Senate deal could end months-long student loan interest rate debate

President Barack Obama spoke earlier this month to a crowd of students in the White House's East Room, demanding that Congress come to an agreement. Obama said he was pleased with the Senate's agreement in a release sent Tuesday. Hatchet File Photo.

Just days before the July 1 deadline, Senate leaders said Tuesday they have reached an agreement to prevent the doubling of the student loan interest rate.

Senators of both parties are seeking to extend the current interest rate – 3.4 percent for new federally subsidized loans – for the next year.  The rate will double to the pre-recession level of 6.8 percent if no deal is reached before July 1.

“We’re very close to having everything done.  But until we get everything done, nothing’s done,” Senate Majority leader Harry Reid (D-Nev.) told reporters Tuesday.
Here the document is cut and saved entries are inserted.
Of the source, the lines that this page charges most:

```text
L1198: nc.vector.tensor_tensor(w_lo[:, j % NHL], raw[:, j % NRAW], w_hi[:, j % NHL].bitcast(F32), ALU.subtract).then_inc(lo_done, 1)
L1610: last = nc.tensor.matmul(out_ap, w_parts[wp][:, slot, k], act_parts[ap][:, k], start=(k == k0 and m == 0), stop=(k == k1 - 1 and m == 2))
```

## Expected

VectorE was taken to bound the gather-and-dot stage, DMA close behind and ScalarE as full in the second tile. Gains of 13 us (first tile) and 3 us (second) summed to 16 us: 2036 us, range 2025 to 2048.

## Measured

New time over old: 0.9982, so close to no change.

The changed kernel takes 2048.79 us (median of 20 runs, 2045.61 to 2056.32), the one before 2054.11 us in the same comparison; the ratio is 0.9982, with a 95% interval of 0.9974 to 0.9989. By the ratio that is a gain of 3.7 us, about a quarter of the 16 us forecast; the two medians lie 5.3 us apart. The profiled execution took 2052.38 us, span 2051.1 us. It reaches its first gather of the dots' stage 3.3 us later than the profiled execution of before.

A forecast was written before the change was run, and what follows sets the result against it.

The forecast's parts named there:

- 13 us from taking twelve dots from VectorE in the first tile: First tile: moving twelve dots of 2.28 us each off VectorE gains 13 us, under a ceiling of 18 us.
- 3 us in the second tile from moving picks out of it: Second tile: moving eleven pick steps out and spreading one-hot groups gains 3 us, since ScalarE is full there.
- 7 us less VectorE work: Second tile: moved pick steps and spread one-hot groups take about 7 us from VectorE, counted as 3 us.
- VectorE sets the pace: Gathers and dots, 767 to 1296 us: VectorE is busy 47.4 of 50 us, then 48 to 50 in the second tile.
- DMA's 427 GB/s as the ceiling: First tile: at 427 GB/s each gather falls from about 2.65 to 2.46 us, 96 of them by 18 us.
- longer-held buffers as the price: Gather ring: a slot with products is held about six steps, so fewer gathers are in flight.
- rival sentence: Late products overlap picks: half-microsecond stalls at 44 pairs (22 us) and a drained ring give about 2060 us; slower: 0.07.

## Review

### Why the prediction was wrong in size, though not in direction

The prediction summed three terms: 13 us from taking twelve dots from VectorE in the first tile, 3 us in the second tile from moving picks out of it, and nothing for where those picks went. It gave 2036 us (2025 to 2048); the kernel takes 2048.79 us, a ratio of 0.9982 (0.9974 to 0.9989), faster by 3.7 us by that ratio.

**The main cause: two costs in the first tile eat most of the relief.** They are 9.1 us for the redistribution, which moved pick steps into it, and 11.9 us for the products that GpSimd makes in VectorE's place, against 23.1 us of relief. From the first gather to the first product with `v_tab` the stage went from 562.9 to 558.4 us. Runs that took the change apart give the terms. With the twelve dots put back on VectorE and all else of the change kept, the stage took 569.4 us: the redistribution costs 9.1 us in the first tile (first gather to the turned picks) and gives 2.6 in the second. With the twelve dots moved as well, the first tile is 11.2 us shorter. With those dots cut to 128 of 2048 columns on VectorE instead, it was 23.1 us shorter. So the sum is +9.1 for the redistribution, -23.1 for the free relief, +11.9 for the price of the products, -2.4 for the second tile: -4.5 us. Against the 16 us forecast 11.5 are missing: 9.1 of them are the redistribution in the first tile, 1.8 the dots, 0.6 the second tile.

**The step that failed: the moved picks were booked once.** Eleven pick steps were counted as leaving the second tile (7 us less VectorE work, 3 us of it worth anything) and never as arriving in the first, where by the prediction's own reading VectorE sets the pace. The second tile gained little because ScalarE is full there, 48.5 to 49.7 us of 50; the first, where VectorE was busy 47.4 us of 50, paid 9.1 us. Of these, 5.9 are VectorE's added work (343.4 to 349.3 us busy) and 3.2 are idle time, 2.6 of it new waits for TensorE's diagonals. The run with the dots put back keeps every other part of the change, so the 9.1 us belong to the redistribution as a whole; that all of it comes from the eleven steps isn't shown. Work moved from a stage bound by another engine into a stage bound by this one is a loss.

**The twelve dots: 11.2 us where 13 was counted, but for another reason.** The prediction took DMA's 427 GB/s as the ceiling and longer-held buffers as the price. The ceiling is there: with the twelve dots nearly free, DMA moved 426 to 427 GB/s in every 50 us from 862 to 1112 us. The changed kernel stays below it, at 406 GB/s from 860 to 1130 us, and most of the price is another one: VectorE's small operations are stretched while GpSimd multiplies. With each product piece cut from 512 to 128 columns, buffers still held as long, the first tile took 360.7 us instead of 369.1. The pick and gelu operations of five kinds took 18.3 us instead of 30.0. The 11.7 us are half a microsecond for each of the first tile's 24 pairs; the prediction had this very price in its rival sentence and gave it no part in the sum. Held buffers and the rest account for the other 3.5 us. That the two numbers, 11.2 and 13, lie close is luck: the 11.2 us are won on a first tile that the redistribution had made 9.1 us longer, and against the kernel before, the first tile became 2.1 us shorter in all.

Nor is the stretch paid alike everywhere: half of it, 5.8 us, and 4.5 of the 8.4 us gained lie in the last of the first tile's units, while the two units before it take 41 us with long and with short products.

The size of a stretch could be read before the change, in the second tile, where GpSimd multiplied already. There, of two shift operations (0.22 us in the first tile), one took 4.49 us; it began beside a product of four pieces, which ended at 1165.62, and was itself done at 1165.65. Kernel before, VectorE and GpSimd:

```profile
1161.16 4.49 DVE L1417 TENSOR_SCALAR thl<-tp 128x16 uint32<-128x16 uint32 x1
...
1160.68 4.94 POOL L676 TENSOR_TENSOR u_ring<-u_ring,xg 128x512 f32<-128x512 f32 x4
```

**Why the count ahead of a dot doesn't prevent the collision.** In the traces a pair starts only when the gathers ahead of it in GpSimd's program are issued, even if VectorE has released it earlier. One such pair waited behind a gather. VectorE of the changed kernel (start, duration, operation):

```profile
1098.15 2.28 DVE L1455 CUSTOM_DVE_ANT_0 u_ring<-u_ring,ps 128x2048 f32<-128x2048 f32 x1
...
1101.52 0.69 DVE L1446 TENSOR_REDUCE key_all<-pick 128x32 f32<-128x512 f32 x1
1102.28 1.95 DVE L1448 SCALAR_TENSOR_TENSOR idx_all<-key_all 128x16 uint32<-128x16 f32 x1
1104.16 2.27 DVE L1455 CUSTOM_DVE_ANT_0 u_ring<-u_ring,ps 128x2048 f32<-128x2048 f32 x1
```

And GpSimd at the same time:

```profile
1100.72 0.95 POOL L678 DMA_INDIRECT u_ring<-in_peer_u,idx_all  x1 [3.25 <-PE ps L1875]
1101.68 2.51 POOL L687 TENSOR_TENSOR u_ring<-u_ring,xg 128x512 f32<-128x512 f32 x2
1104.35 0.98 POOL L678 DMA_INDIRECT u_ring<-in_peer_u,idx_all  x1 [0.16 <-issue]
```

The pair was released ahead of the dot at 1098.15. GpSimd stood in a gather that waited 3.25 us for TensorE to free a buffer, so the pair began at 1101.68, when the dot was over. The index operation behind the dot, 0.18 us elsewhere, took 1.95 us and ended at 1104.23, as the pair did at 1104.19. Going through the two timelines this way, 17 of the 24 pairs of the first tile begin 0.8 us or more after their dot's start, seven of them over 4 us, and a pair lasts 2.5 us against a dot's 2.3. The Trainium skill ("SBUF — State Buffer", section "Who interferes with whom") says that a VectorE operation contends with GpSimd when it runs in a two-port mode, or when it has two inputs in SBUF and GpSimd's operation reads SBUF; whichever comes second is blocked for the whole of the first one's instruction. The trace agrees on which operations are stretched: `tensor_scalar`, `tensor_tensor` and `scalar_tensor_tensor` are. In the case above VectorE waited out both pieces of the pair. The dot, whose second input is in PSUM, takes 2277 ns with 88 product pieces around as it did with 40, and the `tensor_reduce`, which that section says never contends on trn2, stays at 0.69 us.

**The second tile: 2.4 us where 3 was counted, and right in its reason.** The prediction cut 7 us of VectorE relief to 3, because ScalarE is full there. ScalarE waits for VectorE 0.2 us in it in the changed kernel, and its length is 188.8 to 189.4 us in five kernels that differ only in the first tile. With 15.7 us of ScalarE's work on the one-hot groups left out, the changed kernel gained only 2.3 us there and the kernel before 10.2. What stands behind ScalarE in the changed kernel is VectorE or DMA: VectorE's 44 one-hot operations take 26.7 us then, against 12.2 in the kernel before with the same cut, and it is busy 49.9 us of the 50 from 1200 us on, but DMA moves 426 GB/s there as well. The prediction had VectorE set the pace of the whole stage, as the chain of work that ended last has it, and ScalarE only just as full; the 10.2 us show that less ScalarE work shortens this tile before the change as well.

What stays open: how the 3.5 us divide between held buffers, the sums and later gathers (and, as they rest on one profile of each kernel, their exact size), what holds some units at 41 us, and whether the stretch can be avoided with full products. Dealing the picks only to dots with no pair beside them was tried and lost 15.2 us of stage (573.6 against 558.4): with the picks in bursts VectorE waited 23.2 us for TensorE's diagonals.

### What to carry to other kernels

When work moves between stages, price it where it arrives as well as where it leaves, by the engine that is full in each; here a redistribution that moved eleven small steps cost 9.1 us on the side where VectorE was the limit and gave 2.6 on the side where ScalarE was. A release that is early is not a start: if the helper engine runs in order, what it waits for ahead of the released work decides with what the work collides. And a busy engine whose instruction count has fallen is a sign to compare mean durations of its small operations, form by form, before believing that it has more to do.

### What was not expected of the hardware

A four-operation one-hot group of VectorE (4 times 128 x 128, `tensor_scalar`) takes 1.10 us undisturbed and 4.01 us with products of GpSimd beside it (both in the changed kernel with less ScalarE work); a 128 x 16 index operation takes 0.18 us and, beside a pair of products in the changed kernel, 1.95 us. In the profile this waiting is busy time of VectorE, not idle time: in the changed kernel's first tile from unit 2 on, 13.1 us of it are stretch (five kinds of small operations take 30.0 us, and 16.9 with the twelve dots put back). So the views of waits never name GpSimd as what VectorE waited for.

To cover most of the $6 billion cost of keeping the lowered rate, senators proposed changes to federal pensions. Republicans also suggested limiting the time students can receive federally subsidized loans to six years.
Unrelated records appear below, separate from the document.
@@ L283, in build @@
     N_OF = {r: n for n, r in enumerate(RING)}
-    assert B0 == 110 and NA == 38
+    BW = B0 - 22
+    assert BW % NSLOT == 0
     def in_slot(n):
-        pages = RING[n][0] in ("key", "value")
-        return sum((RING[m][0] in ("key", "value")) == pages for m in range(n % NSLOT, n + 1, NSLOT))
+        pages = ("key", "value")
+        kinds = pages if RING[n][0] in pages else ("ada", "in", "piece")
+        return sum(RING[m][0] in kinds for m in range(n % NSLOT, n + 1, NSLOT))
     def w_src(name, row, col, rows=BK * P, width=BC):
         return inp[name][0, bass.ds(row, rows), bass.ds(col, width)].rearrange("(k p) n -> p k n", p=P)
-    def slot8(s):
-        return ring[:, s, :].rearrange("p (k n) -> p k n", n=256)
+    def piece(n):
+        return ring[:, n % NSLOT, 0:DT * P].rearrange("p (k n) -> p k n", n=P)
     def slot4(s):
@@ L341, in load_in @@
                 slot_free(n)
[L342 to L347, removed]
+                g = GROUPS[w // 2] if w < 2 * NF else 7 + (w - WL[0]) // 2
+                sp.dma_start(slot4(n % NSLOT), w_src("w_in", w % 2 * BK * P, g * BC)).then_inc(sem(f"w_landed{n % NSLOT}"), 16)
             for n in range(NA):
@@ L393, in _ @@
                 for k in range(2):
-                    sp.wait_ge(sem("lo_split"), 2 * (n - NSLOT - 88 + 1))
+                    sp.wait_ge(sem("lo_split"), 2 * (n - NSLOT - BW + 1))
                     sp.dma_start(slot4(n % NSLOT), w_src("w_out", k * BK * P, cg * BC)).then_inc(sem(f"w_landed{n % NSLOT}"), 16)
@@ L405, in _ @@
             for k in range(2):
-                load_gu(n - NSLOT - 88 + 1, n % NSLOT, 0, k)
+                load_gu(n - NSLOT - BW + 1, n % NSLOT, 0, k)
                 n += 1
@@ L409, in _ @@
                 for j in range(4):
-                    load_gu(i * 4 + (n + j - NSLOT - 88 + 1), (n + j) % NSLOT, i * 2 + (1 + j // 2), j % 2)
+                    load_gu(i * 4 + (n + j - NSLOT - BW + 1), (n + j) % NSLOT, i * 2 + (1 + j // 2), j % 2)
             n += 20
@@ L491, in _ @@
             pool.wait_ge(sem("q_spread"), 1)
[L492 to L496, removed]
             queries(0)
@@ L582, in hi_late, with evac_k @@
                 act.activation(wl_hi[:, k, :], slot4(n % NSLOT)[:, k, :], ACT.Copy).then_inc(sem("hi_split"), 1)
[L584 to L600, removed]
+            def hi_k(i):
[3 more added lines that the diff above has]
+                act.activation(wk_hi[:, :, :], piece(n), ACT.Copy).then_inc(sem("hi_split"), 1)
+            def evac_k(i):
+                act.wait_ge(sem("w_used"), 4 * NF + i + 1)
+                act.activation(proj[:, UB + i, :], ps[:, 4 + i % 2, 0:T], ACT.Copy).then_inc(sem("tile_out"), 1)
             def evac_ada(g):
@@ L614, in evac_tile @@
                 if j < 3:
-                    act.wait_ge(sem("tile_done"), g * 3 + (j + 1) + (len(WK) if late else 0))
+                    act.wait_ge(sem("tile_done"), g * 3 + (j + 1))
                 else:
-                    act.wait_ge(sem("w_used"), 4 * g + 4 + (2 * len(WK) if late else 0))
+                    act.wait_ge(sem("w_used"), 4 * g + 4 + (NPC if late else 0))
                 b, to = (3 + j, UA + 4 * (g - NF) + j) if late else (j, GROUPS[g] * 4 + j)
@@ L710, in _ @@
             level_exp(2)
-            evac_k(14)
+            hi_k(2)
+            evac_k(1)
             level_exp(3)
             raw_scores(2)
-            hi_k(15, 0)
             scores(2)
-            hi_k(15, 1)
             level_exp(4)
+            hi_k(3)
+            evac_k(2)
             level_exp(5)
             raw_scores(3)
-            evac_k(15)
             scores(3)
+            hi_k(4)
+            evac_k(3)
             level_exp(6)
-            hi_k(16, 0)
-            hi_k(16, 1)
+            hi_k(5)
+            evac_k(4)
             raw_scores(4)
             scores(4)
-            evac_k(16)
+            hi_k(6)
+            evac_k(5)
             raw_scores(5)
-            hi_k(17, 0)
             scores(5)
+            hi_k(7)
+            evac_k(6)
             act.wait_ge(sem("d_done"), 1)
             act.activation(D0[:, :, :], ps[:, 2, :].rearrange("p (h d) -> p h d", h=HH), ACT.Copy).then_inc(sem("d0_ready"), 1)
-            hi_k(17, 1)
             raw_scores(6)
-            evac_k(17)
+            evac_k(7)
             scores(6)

The government estimates 7.4 million students receive this type of loan, and without a deal each would pay about $1,0o0 more in interest.

About 4,700 undergraduate students at GW received more than $30 million in education funding through Stafford loans this year.

Obama has demanded Congress come to an agreement, raising complaints by Republicans who say he is not helping with negotiations to grab attention of student voters.

The highly publicized debate has made headlines for months. This spring, Obama launched a two-day college tour focused on the student loan debate. In March, students nationwide signed more than 130,000 letters to Congressional leaders to protest the higher interest rates.

But as the deal takes shape, Mark Kantrowitz, founder and publisher of FinAid, points out that a rate hike would have little effect on the payments of individual students.

“This is a convenient tool for beating the drum of college affordability,” Kantrowitz said.

Kantrowitz said keeping the rate at 3.4 percent versus 6.8 percent translates into about a six-dollar difference in monthly payments for holders of subsidized loans.

Instead, more focus should be given to funding to Pell grants, Kantrowitz said, which provide need-based grants to low-income families.

“Certainly, those who get the benefit will like being able to get an additional cup of coffee or two a month, but it affects them only after they’ve already graduated,” Kantrowitz said, “What matters is how much money can you get for college and when do you have to start paying it back.”